何年も歯根露出をしていると、通常であれば、その表面の象牙細管には唾液からのカルシウム塩が沈着することで、もしくは石灰化度を増すことで管周象牙質という管の壁が肥厚します。そうすると相対的に管間象牙質という管の内部は細くなり、内液の動きがそのうちなくなり刺激を歯髄へ伝えにくくします。そうであっても知覚過敏が生じてしまったり、発現と消失を繰り返すようであれば、歯ぎしりの他に身体の栄養状態に過不足があることが考えられます。

まとめ

臨床的にはエナメル質と象牙質の違いを表面から確認することは困難とされています。また、それらの境界部は直線的でも曲線でもなく、均一な厚みを保った構造はしていません。

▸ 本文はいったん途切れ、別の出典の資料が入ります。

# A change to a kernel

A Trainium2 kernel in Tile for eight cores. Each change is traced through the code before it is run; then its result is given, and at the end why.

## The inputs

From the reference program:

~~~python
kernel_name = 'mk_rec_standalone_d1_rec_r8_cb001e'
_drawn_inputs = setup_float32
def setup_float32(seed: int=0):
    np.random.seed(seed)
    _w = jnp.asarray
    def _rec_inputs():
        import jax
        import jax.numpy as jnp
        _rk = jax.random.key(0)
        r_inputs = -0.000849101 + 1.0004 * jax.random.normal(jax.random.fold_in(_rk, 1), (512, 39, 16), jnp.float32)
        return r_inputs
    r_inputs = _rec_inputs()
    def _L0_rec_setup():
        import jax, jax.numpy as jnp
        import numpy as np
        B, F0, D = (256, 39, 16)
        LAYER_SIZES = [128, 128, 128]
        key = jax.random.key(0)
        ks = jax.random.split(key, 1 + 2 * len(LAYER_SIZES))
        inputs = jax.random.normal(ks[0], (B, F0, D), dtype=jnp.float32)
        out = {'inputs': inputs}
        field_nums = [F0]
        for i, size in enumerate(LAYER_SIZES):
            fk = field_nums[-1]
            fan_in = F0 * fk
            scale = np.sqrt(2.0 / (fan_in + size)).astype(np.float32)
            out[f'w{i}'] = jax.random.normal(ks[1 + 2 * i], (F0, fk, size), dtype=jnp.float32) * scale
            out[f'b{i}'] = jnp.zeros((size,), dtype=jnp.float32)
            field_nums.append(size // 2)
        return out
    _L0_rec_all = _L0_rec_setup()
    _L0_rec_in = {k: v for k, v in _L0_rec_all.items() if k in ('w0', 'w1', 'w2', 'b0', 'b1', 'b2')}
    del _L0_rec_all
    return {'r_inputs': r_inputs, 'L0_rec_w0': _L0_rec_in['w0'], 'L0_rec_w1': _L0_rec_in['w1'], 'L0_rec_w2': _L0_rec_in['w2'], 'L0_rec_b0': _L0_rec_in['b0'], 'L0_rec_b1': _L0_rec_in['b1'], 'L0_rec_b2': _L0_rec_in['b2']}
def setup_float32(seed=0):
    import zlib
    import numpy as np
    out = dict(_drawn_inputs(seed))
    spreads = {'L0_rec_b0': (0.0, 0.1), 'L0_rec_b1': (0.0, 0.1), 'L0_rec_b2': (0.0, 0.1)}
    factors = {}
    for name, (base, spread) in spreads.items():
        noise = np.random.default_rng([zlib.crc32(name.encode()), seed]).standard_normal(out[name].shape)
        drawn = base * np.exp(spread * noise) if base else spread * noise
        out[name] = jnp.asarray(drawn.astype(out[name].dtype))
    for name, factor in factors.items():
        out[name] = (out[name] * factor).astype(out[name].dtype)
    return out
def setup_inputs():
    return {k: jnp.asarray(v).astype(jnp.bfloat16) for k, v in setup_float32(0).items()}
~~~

ですから、生じる知覚過敏の症状もまちまちです。全てを機械的に治療するのではなく、よう状態を把握してその時に対応する形で適切な処置を行うことが望ましいと考えます。
ホワイトニング剤による刺激や象牙質の変性などによって知覚過敏が増す場合がありますので、これらに対する処置を行っておくか、知覚過敏が生じた際にどのようにするかを話し合ってからホワイトニングを行うことが望ましいです。